FAQs

Can I self-refer?

Yes! Individuals or parents can refer themselves or their child directly. I am also open to receiving referrals from G.P’s, Schools and other key professionals.

Does an assessment guarantee a diagnosis?

While assessments are designed to explore your symptoms or concerns, a diagnosis cannot be guaranteed if the evidence gathered does not meet the necessary diagnostic criteria.​ For diagnoses such as ADHD, there needs to be clear evidence of difficulties prior to age 12 and evidence that symptoms are impacting functioning across 2 or more settings (e.g. home and school/work).

How do I make a referral?

You can contact me via the form on this website or by emailing me directly. I will then send you an official referral form to complete.

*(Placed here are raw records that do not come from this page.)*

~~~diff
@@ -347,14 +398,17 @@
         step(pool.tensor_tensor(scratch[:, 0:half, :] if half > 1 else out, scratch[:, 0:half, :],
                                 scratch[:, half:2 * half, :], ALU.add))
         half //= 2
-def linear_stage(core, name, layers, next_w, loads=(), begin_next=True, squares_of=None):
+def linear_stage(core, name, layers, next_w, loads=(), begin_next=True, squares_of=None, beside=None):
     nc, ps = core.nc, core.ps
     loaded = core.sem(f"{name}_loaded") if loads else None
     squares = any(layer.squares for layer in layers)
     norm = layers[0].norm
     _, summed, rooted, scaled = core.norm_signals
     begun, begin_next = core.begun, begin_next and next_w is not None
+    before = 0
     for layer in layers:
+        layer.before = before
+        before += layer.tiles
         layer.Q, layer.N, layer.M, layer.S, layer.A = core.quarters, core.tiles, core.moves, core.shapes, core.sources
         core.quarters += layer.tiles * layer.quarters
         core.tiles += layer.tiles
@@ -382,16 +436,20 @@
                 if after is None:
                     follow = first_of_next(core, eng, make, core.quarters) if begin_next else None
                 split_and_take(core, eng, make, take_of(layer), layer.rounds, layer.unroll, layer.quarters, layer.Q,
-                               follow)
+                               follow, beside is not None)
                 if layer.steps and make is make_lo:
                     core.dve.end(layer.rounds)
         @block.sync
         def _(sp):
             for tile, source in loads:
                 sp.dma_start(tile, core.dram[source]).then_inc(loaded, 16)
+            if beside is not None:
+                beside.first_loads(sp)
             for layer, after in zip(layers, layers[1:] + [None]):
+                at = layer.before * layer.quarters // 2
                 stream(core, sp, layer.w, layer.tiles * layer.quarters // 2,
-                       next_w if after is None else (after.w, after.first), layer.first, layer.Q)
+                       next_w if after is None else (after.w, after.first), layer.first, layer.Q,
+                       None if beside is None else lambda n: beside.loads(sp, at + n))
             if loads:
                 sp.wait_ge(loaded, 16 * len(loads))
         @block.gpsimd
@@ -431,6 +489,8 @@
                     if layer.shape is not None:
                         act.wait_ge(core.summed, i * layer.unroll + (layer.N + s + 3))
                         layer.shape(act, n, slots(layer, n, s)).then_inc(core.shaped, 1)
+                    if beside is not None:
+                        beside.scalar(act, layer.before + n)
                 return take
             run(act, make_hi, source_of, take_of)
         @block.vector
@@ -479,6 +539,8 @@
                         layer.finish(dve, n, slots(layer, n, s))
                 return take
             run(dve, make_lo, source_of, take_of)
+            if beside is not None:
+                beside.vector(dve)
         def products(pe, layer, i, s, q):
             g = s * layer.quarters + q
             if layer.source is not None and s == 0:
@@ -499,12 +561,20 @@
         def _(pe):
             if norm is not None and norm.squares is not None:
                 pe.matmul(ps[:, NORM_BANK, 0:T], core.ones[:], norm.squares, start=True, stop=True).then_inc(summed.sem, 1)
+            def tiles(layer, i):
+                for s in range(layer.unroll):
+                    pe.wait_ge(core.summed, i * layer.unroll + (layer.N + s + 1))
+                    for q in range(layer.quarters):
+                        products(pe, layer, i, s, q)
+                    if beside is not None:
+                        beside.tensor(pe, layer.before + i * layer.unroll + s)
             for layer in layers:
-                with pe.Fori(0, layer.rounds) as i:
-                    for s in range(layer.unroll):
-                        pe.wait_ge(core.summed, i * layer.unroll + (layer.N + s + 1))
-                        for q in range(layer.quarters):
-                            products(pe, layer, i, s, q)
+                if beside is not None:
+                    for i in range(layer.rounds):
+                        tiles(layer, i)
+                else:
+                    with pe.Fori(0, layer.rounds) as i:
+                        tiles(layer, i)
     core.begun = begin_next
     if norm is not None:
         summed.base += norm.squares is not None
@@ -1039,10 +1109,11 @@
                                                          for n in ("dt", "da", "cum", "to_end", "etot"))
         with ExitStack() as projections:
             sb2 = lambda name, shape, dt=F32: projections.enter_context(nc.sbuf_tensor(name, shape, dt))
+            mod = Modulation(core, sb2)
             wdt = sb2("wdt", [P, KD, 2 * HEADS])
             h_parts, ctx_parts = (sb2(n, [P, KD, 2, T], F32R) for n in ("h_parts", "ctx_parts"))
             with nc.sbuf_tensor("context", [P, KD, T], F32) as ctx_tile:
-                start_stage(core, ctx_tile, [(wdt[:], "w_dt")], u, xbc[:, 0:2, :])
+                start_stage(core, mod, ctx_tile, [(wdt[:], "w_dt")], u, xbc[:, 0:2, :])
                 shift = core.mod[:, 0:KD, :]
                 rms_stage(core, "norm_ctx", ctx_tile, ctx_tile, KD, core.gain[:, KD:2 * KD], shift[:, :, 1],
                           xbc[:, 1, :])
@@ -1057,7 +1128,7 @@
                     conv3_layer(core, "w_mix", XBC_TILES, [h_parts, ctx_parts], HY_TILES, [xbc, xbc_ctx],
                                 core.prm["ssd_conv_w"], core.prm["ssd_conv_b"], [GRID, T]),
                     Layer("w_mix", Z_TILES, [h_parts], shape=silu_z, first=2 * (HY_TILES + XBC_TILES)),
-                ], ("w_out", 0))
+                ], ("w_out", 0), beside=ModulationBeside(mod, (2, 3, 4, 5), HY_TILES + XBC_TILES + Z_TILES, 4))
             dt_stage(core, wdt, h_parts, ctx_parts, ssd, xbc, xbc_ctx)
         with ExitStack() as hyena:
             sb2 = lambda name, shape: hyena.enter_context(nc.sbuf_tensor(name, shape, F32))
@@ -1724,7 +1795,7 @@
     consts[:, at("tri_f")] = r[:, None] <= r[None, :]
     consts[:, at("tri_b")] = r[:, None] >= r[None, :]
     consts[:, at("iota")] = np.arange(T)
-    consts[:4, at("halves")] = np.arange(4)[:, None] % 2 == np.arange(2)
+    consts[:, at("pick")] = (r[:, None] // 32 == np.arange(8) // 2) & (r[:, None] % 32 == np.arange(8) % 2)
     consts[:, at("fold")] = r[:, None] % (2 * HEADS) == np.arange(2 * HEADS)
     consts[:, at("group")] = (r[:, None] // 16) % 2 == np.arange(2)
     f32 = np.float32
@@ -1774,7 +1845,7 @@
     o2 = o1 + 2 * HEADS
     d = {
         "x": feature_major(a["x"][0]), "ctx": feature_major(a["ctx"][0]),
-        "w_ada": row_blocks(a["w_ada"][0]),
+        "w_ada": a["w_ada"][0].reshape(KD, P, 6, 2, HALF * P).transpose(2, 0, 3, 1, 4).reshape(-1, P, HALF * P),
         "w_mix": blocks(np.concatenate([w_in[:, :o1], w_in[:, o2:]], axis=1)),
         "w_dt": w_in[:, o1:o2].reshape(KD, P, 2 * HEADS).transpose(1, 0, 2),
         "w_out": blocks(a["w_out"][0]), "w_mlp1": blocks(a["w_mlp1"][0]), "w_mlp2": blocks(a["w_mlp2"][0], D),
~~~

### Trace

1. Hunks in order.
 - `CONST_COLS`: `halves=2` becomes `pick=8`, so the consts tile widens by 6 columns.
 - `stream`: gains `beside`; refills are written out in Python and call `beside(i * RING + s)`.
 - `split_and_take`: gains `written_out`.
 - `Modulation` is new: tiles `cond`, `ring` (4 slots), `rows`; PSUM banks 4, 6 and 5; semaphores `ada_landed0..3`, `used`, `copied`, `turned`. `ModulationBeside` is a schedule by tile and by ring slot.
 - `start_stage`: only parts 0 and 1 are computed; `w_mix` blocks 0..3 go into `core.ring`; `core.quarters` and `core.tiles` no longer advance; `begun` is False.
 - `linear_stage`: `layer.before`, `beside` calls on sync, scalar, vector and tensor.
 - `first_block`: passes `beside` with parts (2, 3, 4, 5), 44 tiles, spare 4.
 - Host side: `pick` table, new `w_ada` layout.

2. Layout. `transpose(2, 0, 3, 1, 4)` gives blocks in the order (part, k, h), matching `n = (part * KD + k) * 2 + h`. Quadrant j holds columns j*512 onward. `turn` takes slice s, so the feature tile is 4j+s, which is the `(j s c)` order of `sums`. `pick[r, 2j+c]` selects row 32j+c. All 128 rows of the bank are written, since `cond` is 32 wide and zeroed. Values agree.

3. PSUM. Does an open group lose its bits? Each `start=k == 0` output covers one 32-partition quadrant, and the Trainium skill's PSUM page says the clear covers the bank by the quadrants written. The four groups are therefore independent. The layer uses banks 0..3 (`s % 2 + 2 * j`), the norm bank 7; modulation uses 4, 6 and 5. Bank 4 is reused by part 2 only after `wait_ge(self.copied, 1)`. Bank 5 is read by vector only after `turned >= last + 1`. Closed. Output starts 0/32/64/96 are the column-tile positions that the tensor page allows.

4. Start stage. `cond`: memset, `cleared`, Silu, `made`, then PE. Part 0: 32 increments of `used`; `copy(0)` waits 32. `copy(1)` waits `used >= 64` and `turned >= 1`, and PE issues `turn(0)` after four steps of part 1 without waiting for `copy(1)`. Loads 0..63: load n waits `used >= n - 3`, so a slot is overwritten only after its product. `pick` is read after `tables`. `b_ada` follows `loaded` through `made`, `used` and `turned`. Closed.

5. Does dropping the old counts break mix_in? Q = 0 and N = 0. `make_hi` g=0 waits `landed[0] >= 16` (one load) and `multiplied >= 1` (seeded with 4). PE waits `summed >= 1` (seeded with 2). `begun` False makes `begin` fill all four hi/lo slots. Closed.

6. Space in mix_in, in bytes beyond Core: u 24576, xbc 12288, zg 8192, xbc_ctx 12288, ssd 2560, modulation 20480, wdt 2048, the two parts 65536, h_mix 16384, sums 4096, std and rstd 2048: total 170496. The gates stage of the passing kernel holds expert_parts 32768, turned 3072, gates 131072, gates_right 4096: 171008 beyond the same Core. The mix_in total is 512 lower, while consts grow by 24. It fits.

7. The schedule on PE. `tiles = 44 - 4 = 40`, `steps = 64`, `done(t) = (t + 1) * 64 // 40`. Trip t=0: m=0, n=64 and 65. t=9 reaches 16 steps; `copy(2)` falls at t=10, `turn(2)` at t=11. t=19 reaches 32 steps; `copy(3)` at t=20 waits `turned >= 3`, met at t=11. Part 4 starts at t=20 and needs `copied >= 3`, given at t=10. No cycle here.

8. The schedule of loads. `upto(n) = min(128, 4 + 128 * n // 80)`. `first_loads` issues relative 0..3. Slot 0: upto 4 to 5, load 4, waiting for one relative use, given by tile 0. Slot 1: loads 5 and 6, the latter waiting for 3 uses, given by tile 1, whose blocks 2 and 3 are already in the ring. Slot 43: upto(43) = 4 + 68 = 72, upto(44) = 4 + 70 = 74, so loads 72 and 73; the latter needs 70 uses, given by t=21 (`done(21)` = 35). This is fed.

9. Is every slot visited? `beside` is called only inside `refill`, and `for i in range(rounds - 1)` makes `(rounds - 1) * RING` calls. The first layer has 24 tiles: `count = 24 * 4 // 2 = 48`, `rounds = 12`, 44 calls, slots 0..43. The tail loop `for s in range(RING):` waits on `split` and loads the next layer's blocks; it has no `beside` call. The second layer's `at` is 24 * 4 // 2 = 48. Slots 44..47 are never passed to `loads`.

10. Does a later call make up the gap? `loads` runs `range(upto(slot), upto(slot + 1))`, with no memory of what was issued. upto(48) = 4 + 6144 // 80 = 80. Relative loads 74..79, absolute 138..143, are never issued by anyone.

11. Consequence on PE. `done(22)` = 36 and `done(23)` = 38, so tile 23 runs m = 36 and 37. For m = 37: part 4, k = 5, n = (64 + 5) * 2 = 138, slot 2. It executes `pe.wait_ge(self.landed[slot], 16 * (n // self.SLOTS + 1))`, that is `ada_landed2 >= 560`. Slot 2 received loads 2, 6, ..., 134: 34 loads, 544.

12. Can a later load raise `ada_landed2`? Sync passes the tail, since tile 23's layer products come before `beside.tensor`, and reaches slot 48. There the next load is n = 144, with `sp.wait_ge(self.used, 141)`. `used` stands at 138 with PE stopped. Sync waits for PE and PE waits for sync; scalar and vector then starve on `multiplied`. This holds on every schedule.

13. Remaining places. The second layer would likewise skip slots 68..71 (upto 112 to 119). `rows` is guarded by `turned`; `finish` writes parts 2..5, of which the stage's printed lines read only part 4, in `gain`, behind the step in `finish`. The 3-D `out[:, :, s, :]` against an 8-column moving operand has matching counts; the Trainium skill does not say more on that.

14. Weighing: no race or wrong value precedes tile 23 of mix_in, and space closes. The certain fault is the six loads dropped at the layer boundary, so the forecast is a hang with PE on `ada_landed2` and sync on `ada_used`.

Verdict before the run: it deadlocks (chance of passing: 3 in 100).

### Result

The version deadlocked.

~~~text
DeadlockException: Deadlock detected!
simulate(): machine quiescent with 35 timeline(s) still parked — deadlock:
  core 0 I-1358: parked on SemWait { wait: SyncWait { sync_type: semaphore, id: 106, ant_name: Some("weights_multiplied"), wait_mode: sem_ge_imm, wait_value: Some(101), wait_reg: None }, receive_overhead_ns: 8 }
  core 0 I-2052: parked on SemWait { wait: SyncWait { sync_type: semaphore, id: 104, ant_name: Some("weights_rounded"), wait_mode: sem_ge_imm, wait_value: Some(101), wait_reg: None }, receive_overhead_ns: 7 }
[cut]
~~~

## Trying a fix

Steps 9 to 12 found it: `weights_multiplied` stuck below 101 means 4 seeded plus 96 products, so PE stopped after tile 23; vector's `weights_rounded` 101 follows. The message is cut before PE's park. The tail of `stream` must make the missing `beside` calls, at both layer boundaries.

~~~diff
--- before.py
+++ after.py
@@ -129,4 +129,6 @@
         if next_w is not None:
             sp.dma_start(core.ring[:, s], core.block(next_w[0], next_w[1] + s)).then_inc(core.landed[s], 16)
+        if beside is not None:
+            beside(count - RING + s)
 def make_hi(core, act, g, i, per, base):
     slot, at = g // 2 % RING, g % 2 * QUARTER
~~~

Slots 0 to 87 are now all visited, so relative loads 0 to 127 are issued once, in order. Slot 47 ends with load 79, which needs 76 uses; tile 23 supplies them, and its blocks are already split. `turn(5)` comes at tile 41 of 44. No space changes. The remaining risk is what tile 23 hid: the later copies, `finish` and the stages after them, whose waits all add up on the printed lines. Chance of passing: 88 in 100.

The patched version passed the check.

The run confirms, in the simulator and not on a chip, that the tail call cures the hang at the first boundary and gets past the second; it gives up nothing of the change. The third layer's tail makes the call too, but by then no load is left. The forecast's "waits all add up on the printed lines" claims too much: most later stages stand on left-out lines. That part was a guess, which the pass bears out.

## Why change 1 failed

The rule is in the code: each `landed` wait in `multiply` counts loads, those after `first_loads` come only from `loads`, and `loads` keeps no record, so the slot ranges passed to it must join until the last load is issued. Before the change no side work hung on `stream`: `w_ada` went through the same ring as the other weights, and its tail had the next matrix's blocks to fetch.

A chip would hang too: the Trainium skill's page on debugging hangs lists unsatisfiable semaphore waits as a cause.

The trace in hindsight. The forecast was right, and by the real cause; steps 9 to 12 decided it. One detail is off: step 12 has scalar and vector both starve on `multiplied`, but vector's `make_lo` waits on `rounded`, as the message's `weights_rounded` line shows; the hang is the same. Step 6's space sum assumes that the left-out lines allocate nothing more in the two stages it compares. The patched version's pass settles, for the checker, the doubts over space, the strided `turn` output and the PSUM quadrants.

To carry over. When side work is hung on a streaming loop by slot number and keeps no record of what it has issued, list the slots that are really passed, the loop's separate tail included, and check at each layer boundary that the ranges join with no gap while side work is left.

What do I get from an Assessment?

At the completion of the assessment, I will produce a comprehensive report outlining the data collected and any diagnostic conclusions made. Most importantly, ALL reports include a thorough “strategies and recommendations” section which provides guidance and advice for support and next steps. Regardless of the diagnostic outcome, I try to ensure assessments are as useful and practical as possible.

What are the costs involved?

Please see the “Services and Fees” page for more information regarding current pricing.

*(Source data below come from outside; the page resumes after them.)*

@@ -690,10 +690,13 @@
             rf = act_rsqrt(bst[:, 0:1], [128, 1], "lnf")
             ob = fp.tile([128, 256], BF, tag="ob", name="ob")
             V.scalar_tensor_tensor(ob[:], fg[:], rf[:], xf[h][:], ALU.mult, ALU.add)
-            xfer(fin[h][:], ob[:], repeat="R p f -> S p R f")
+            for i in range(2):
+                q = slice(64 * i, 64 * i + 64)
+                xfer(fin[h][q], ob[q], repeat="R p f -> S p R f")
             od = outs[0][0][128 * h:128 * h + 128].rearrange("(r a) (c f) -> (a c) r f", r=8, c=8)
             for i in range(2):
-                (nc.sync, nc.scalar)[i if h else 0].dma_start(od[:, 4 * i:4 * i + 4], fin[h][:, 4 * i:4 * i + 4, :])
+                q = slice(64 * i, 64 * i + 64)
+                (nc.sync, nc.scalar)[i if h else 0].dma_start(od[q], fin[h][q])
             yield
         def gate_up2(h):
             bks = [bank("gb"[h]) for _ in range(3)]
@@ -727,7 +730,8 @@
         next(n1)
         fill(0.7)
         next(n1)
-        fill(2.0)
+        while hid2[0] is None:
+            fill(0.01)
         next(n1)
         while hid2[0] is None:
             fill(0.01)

Is information kept private?

Yes, all information shared with Kelsey is kept confidential and only shared with your consent. The only exception to this is if I am concerned about the safety of yourself or someone else, I may need to inform outside organisations in order to keep everyone safe. All notes and reports are stored securely.

Will I be kept informed of my child’s progress in therapy?

This depends slightly on the age and developmental stage of the young person. While I will always aim to give regular updates of progress and things you can be doing at home to support them, I also need to respect the young persons right to confidentiality and privacy. While some children and teens are happy to have everything shared with their grownups, others prefer the safety and privacy therapy can provide. It is important I respect this boundary. I will always let you know however if there are any major concerns involving their safety or mental state.

As a caregiver, will I be involved in my child’s therapy?

This varies from case to case depending on the situation and child. Generally however, most kids under the age of 13 will need some caregiver involvement in their sessions. I only see children for 50-minutes a week so I often rely on the adults in the household to implement therapeutic skills and changes at home in order to bring about the most meaningful change.